Non sono “questo”. E giù di giudizio.

Sono “quest’altro”. E parte la vittima.

E se invece fossimo realmente solo energia? Energia che si manifesta in questa, e altre dimensioni (contemporaneamente)?

Nel 2010 ho cominciato ad interessarmi di spiritualità. Sono passati 10 anni e di acqua sotto il mio ponte ne è passata tanta. Fluida, melmosa, bianca, nera.

E la cosa più bella sapete qual’è di questi ultimi 10 anni?

Apprezzarmi. Accettarmi. Amarmi. Anche e soprattutto con tutte le menate che mi faccio con la mente mentale e terrena di 3D che mi porta a crearmi tutti quei casini che poi.. mi servono per apprezzare e sentire sempre di più la connessione con il TUTTO.
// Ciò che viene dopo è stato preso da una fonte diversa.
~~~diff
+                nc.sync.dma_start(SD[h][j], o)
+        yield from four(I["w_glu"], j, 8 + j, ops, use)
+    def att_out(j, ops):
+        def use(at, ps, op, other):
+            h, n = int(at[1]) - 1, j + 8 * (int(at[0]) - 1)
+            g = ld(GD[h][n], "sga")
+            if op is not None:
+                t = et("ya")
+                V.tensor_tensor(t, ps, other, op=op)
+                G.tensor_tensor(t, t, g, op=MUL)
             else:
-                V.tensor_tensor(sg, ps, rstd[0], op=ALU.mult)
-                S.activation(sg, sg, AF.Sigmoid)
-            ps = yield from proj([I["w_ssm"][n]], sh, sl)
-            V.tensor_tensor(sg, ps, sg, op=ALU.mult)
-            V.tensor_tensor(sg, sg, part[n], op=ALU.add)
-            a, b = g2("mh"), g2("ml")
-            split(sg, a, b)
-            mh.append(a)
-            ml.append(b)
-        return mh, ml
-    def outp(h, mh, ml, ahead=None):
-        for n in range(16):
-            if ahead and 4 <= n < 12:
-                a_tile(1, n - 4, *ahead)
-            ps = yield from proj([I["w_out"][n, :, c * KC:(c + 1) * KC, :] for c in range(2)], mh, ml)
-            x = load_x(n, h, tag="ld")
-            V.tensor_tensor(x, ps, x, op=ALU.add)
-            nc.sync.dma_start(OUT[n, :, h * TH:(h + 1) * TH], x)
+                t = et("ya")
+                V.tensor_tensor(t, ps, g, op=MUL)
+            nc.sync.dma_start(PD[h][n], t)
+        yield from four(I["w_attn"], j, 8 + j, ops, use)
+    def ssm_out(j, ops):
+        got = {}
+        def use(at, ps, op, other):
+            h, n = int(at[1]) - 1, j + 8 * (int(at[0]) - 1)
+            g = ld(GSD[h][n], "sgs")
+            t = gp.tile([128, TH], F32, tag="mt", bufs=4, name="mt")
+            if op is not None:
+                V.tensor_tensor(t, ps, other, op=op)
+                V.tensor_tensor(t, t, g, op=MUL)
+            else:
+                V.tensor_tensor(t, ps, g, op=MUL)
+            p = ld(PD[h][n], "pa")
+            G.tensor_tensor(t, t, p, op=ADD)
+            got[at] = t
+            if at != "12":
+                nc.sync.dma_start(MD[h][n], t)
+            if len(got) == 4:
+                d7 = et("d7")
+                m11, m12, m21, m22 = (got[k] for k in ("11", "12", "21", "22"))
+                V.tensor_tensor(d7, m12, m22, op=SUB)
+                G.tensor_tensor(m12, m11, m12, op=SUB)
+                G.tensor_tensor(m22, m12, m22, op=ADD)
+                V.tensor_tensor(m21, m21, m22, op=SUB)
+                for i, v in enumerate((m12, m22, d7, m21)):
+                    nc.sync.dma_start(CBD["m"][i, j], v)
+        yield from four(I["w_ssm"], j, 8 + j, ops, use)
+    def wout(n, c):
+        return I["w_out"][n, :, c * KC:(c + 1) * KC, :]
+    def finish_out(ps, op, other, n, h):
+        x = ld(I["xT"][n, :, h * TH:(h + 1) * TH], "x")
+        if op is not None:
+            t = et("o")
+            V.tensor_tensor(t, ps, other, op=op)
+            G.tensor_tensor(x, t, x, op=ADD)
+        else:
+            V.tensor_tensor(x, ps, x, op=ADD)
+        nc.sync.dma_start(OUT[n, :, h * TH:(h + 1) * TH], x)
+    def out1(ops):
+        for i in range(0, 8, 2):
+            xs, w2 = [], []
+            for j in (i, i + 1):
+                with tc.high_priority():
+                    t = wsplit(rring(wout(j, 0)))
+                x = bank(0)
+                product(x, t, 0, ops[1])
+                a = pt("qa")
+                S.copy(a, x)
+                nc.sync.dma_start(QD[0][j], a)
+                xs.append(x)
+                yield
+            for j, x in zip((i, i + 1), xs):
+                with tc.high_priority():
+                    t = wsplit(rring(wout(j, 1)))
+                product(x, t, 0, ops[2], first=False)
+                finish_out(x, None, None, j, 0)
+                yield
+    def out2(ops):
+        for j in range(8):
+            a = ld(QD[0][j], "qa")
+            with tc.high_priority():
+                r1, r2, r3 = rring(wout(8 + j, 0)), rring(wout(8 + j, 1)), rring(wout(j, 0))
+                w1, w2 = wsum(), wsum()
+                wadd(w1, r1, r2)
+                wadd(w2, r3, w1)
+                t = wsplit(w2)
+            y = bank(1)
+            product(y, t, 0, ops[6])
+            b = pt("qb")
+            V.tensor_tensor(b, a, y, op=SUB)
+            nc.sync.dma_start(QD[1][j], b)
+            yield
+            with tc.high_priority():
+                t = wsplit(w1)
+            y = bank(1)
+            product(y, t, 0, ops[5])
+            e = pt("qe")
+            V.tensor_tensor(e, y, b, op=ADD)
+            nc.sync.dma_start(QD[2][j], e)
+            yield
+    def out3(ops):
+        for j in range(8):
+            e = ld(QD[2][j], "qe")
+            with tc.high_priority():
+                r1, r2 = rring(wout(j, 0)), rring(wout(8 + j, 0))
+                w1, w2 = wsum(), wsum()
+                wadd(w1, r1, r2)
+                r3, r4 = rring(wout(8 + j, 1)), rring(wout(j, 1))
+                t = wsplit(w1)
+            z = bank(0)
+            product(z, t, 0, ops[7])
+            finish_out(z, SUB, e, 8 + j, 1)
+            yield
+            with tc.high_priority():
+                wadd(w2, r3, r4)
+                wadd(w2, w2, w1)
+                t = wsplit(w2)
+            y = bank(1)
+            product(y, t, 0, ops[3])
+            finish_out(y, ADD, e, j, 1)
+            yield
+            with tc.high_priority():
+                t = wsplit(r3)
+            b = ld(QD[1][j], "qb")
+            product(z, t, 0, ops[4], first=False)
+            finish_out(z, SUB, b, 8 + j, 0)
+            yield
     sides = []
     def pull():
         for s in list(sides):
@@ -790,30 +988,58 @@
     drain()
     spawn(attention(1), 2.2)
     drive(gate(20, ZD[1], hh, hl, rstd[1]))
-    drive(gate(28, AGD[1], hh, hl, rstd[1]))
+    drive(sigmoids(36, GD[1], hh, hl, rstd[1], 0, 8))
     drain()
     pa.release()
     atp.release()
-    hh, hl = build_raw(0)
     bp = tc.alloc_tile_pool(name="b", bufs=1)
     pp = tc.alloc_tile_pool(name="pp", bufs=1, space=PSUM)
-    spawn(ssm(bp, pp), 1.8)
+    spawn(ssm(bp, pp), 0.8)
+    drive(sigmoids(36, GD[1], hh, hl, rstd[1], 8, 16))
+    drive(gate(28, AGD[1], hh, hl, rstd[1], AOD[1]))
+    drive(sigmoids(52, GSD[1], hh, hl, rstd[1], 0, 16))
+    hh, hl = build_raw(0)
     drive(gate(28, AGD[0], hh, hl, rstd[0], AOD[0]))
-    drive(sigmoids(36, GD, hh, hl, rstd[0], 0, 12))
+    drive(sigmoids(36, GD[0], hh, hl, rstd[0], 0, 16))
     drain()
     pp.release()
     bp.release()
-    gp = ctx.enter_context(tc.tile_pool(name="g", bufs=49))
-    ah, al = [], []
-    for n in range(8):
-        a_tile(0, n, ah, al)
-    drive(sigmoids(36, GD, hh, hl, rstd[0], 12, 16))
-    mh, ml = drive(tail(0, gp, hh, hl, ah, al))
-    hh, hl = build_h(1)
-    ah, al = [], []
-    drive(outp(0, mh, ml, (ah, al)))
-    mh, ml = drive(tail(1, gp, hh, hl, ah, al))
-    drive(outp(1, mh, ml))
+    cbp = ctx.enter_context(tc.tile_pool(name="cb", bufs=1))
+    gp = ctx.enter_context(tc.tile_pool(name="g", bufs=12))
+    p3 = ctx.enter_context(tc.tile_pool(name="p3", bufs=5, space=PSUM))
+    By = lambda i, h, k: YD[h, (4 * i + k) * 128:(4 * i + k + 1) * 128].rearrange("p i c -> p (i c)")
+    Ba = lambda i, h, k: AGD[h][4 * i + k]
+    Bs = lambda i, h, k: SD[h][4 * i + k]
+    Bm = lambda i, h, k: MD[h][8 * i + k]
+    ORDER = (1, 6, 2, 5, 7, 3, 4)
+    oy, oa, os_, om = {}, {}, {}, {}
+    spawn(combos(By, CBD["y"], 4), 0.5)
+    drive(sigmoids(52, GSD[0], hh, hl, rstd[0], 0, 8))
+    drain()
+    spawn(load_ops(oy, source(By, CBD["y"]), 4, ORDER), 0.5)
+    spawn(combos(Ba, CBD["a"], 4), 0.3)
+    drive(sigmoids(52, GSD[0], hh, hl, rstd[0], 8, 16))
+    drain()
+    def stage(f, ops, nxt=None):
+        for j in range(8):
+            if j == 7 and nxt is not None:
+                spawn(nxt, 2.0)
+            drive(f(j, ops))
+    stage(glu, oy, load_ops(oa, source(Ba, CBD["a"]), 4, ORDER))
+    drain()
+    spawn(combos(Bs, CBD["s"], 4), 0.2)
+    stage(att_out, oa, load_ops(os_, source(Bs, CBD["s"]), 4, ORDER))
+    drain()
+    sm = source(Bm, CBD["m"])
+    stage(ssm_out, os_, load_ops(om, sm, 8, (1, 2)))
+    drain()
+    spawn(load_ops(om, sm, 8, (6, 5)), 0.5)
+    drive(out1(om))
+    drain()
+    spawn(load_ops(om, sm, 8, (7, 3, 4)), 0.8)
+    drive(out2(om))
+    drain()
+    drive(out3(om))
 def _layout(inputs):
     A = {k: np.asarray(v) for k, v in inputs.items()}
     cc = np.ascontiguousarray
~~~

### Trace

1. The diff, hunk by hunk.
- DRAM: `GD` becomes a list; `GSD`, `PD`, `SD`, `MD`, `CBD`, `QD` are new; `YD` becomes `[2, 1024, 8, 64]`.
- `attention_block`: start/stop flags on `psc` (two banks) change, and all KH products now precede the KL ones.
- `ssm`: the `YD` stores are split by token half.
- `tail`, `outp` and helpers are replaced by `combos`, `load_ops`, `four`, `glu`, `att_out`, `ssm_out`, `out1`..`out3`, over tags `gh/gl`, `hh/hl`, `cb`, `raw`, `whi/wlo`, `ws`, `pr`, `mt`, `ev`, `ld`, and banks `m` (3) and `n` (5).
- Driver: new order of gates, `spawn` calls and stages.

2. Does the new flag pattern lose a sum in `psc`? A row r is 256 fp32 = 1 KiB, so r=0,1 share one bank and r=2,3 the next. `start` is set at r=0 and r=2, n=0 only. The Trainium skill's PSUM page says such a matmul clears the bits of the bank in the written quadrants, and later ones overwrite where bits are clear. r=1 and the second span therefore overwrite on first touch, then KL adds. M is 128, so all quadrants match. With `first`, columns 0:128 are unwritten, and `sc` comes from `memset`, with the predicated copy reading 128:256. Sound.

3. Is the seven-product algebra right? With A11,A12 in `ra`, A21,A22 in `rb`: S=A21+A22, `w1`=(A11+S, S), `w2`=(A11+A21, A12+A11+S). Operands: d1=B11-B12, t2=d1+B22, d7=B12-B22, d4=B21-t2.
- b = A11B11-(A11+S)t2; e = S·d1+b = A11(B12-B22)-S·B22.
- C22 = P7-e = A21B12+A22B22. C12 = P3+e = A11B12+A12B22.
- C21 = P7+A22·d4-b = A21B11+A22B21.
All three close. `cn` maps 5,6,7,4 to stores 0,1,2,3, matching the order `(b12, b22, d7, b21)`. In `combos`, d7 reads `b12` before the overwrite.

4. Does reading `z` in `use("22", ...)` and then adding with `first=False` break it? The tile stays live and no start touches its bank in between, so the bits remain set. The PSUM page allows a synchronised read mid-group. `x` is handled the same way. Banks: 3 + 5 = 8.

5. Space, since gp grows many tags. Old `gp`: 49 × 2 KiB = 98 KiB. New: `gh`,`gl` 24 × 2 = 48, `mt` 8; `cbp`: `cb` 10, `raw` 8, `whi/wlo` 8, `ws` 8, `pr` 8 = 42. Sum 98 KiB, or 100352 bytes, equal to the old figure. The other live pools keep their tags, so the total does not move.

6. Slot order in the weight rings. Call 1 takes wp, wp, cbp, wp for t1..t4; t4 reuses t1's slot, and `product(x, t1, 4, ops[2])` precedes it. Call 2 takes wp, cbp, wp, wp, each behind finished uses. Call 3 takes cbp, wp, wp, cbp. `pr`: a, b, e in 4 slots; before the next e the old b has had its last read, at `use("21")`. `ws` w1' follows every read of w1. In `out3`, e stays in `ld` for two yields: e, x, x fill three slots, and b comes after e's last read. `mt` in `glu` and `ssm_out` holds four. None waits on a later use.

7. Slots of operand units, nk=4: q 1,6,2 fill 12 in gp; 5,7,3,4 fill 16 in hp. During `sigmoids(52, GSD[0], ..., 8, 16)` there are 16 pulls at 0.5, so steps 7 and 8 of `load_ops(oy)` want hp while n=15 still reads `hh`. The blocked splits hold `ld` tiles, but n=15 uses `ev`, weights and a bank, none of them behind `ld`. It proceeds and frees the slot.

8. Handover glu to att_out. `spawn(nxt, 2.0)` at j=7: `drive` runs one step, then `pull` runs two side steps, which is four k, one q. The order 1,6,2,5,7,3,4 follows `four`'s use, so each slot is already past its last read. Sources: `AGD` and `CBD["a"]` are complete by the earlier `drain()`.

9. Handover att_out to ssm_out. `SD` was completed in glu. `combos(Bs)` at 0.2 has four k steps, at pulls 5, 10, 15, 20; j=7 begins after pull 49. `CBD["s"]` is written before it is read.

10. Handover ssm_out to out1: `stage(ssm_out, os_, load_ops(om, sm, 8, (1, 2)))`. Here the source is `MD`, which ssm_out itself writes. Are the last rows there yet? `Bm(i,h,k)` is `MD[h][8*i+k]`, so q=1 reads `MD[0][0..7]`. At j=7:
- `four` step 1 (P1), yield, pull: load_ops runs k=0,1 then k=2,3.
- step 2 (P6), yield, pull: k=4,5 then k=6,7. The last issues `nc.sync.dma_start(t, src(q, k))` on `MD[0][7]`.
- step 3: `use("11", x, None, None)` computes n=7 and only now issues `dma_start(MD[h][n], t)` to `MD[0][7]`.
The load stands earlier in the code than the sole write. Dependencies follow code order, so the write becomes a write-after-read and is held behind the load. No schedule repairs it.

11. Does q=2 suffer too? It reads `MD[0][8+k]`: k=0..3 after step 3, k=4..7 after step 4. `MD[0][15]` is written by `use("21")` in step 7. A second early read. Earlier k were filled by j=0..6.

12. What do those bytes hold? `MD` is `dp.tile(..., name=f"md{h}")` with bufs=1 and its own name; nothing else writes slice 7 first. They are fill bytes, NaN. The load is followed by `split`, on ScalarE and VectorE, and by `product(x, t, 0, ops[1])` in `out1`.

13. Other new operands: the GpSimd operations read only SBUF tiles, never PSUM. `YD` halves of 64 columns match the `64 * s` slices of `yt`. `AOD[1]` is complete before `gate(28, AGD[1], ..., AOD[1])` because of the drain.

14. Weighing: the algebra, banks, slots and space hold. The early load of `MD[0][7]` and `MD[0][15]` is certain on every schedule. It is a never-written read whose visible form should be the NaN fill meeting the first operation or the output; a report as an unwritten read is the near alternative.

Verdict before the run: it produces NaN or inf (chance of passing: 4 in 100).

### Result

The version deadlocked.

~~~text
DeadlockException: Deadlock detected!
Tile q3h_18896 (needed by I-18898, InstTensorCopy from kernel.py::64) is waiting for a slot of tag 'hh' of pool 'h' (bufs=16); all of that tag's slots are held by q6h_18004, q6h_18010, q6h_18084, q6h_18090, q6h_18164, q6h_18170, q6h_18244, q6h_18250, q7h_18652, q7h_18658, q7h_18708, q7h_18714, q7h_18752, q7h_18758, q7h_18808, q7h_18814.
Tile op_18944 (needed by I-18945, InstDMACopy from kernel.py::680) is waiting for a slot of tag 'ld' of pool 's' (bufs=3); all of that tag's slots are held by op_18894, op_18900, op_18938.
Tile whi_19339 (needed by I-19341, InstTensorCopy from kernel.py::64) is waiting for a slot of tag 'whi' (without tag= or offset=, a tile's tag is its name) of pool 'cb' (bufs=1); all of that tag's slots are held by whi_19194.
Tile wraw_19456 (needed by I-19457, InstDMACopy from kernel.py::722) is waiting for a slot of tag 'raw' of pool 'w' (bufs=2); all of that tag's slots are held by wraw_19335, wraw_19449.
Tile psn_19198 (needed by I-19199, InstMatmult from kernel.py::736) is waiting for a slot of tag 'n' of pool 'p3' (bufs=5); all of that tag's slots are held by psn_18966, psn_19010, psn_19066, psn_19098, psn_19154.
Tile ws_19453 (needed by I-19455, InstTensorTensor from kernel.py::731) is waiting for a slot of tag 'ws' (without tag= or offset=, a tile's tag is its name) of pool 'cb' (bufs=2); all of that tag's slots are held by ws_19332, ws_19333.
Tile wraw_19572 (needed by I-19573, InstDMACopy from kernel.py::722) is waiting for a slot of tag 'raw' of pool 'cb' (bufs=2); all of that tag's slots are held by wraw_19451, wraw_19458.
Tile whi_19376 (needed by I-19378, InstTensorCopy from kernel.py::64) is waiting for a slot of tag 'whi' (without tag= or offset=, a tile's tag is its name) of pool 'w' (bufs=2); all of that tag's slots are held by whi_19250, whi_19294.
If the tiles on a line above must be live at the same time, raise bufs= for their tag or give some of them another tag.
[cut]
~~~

Ora, pare che adesso siamo agli albori di una nuova era. Che i prossimi 10 anni saranno quelli più importanti, dove impostare e porre le basi per la nuova Terra, la nuova Umanità, la nuova Era.

E allora, un augurio a tutti noi, che ci imbarchiamo in questo nuovo ciclo di vita che si prospetta scoppiettante.

E, se positivo o difficile, dipende sempre e tutto da noi.

A noi la scelta di creare un mondo nuovo, fatto di meraviglie.

Un altro addio

Settimane fa ho fatto l’esercizio della genealogia con la psicologa. Un semplice foglio con su scritti i nomi dei parenti che conosco. Donne con un rettangolo, uomini con un cerchio.

Il giorno dopo, una mia cara zia viene ricoverata d’urgenza. Emorragia cerebrale.

Ecchecavolo, va bene che non esistono le coincidenze, ma . . . .

Oggi, dopo oltre un mese in cui entrava e usciva dal coma, mia zia si è liberata nel cielo. Parlo di liberazione perché l’alternativa era fisioterapia continua in carrozzella, in quanto la parte destra del corpo, viso incluso e comunicazione verbale inclusa, era andata.

E nonostante non la vedessi da tempo, non avessi avuto con lei alcuna affinità in questi ultimi 20 anni, il dolore ha preso il sopravvento. Ho pregato tanto perché il Signore la prendesse a sé, e istintivamente sono stata contenta. Tuttavia . . ora pervade la sofferenza . .  il senso di vuoto.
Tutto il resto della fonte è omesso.